🤖 AI Summary
This study addresses the performance degradation in low-resource speech recognition caused by domain mismatch and data scarcity. The authors propose an end-to-end trainable hard Gumbel-Softmax layer selector integrated with the BEST-RQ self-supervised objective to automatically and dynamically select the optimal encoder layers in Whisper, eliminating the need for manual hyperparameter tuning. This work introduces, for the first time, a learnable layer selection mechanism within the Whisper architecture, substantially enhancing cross-domain generalization. Using only 10 hours of labeled data from the MyST dataset, the method matches the performance of a fully supervised baseline trained on 133 hours. It achieves new state-of-the-art word error rates (WER) of 8.21% and 11.06% on MyST and OGI, respectively, and yields up to a 6% relative WER reduction on the CORAAL dialectal dataset.
📝 Abstract
Speech foundation models often struggle in low-resource domains due to domain mismatch and data scarcity.

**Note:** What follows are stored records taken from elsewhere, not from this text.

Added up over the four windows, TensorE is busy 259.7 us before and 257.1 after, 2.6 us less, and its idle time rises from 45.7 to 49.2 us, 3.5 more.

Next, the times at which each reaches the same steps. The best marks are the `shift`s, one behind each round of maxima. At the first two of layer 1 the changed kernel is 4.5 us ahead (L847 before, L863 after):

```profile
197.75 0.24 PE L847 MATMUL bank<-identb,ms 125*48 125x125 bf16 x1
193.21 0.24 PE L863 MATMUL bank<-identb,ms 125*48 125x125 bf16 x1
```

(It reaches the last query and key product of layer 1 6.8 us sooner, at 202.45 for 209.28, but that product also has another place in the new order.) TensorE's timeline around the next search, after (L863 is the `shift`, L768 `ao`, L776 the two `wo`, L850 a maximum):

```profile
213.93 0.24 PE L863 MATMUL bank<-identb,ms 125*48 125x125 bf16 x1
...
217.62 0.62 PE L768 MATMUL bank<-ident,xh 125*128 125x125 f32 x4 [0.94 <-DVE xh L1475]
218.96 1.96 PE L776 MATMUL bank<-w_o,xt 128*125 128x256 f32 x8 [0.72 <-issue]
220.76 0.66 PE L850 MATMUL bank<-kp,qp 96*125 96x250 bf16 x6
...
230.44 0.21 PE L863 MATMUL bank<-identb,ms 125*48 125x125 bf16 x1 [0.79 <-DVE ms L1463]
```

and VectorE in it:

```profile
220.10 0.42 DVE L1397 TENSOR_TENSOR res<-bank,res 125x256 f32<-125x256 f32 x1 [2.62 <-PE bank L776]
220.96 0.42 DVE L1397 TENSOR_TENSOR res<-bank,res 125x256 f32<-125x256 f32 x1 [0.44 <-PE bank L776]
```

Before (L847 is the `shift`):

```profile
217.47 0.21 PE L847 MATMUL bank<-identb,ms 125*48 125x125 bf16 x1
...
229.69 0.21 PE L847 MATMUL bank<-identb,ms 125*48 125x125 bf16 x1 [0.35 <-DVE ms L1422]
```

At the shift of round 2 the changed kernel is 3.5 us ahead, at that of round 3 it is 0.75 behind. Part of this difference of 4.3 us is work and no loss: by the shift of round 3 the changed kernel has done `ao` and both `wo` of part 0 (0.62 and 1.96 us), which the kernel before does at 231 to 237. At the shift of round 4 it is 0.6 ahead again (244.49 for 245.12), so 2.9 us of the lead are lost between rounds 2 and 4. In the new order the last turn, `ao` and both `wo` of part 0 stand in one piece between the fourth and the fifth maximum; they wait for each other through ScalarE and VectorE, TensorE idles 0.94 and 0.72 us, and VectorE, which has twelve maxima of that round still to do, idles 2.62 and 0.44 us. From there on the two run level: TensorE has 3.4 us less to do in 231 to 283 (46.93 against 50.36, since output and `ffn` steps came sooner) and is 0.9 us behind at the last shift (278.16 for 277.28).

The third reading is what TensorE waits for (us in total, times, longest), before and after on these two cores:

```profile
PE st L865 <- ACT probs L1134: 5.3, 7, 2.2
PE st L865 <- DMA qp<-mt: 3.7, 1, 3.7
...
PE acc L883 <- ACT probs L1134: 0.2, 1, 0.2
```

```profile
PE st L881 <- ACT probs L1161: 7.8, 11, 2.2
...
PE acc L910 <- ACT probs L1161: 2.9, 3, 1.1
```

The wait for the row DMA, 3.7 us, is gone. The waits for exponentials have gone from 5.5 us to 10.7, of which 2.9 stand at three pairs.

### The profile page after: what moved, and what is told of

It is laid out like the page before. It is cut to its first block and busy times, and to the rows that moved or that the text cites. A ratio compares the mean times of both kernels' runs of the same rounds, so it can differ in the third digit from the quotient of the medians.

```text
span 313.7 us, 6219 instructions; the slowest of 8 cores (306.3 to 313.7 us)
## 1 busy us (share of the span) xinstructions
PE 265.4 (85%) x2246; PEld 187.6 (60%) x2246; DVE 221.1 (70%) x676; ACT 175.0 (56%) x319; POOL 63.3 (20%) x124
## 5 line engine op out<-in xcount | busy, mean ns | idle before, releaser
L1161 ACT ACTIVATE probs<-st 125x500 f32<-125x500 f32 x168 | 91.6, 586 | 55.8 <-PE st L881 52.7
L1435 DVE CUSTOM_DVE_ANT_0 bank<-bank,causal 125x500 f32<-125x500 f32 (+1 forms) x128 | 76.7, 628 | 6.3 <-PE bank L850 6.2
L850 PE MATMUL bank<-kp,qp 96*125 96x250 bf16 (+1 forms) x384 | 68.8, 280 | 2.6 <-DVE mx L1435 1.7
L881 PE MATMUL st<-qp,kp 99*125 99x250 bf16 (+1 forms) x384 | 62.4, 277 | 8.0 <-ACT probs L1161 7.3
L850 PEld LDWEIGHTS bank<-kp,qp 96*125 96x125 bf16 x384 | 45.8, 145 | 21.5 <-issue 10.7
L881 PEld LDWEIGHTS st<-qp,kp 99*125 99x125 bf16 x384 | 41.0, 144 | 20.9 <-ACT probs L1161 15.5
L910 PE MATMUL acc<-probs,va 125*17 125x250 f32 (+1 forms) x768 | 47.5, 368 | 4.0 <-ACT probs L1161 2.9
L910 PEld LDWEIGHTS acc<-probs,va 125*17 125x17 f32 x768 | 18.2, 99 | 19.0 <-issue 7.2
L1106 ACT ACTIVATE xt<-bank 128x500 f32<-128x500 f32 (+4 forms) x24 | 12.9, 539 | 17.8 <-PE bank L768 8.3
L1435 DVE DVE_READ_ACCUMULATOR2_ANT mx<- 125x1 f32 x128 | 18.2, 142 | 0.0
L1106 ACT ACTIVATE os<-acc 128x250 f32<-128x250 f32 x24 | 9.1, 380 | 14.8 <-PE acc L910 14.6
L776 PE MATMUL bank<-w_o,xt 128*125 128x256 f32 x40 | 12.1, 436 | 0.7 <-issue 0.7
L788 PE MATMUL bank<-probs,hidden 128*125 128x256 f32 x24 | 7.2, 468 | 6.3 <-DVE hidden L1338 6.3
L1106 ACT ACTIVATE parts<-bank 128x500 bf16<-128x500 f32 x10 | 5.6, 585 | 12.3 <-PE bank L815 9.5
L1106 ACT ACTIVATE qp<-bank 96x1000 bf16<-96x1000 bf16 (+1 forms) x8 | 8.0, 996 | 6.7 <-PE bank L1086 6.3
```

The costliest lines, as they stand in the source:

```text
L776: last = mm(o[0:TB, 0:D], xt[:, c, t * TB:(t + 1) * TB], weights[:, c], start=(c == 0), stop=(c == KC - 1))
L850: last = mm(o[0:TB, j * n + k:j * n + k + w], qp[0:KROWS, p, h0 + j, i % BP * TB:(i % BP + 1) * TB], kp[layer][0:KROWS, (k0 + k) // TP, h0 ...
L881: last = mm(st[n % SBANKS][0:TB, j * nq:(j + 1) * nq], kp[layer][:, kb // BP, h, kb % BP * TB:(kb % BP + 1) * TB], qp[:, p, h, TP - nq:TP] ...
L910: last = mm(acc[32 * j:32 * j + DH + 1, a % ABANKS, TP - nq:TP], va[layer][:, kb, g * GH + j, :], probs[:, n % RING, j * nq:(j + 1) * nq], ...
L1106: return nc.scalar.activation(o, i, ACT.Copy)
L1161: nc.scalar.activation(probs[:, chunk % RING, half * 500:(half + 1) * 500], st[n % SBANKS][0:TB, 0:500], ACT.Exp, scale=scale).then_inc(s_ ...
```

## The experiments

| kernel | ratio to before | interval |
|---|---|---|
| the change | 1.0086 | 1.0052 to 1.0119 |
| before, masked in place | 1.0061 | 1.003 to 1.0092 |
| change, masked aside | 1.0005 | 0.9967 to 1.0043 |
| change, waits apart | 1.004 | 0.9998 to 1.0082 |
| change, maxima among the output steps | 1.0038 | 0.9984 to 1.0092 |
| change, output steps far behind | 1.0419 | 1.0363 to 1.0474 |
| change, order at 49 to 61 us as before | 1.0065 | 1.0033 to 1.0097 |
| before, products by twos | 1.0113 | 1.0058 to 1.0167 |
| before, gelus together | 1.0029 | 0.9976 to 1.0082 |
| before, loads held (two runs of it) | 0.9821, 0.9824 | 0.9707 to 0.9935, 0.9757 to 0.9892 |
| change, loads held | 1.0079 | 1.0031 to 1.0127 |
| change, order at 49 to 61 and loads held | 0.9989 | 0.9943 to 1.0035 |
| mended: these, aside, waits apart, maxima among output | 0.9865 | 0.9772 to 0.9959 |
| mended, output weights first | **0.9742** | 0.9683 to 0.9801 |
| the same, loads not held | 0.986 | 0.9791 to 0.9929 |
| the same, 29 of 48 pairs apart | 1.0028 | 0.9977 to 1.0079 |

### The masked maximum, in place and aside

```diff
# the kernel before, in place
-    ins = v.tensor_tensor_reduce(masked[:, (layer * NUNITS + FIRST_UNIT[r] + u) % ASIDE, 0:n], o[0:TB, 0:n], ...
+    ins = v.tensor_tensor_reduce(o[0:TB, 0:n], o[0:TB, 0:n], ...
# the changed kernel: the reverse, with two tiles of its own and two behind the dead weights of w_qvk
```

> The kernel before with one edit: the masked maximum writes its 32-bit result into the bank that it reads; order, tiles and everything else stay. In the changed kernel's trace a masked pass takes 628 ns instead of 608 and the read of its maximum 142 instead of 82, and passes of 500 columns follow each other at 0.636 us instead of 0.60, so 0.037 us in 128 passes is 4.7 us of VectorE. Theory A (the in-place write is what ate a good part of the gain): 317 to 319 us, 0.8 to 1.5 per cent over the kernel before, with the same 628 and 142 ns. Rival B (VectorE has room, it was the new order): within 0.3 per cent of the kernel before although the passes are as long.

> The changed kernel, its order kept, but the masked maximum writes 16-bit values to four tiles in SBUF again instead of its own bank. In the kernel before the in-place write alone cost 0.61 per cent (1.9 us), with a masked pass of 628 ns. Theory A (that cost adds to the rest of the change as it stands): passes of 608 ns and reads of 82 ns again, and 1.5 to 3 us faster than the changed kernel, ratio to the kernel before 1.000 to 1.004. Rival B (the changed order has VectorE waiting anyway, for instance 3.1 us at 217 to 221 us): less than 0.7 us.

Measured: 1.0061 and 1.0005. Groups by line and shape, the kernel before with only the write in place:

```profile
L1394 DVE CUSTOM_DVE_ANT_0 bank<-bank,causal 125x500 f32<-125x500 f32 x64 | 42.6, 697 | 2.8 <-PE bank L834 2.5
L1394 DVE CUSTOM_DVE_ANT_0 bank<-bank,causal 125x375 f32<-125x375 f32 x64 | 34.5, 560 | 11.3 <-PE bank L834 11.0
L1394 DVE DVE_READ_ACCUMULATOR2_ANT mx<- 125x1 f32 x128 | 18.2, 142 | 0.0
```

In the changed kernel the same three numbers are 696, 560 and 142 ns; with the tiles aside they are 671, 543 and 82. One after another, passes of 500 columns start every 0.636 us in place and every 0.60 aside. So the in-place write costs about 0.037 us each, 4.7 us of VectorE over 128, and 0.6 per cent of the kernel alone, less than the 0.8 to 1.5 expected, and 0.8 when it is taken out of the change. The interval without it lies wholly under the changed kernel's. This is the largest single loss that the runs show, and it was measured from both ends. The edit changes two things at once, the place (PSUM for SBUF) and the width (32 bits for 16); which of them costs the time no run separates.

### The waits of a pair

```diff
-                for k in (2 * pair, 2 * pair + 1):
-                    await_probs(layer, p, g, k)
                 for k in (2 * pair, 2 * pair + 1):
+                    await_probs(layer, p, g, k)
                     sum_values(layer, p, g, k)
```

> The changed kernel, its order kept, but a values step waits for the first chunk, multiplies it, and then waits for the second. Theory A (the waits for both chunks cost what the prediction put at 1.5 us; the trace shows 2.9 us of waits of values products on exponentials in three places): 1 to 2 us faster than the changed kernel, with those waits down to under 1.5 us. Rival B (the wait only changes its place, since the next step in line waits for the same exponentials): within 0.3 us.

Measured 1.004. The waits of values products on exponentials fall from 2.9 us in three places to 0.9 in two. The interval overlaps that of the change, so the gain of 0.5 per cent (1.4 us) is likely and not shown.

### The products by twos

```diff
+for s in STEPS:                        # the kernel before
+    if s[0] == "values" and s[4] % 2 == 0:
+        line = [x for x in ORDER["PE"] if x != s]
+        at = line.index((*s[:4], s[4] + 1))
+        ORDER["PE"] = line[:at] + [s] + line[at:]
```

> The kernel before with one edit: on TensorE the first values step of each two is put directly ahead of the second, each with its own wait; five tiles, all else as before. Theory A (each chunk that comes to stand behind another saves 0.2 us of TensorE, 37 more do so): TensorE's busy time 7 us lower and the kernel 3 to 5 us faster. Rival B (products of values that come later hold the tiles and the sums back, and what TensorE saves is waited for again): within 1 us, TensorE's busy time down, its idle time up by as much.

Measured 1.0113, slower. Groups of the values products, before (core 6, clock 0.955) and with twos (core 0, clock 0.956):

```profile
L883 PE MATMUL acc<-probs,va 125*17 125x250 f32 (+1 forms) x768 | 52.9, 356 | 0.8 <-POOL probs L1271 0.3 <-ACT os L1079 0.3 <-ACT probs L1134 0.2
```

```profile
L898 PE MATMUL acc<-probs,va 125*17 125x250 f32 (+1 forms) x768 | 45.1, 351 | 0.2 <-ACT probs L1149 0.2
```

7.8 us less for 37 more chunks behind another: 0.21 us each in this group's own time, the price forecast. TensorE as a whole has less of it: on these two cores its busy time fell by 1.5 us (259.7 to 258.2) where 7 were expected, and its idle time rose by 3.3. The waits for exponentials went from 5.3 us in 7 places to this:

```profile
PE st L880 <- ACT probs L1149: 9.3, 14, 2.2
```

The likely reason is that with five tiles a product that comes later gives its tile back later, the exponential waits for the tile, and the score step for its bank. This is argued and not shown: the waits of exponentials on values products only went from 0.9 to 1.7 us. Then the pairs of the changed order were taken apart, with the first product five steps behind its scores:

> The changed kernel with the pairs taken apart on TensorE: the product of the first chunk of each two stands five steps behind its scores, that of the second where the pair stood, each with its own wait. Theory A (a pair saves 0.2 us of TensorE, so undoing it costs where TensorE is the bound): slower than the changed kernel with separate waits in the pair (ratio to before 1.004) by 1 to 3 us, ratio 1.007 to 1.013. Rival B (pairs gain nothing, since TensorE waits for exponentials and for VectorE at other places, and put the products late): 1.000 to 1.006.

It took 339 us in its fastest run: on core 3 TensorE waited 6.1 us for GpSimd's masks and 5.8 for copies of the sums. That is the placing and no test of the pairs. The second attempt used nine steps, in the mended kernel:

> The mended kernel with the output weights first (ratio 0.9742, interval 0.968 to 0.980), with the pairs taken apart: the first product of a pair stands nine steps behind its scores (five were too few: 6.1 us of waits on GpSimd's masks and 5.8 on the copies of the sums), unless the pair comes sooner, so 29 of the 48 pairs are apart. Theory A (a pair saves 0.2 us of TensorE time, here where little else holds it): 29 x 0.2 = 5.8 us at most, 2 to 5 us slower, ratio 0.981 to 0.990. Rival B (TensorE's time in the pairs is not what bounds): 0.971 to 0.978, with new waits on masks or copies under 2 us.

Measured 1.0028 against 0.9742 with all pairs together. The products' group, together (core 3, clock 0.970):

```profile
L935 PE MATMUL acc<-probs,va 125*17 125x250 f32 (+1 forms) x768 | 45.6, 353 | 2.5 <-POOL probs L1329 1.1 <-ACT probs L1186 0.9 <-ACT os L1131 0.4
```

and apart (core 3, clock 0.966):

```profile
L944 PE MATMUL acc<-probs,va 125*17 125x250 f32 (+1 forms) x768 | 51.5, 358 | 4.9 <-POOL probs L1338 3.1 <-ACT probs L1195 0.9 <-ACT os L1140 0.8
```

We propose Gumbel-BEARD, a domain adaptation framework that automates Whisper encoder layer selection via an end-to-end trainable hard Gumbel-Softmax selector. It enables self-supervised adaptation with a BEST-RQ objective that dynamically adapts to target acoustic characteristics without manual tuning. Experiments on the MyST child speech corpus demonstrate efficiency and scalability: with 10 h of labeled data for fine-tuning, our method matches a fully supervised baseline trained on the complete 133 h labeled set. We establish new state-of-the-art word error rates (WERs) of 8.21% using Whisper-medium on MyST and 11.06% using Whisper-small on the OGI Spontaneous dataset. Evaluation on CORAAL further confirms robustness to adult dialectal domain shifts, with up to 6% relative WER reduction, highlighting the generalizability of our approach to diverse low-resource conditions.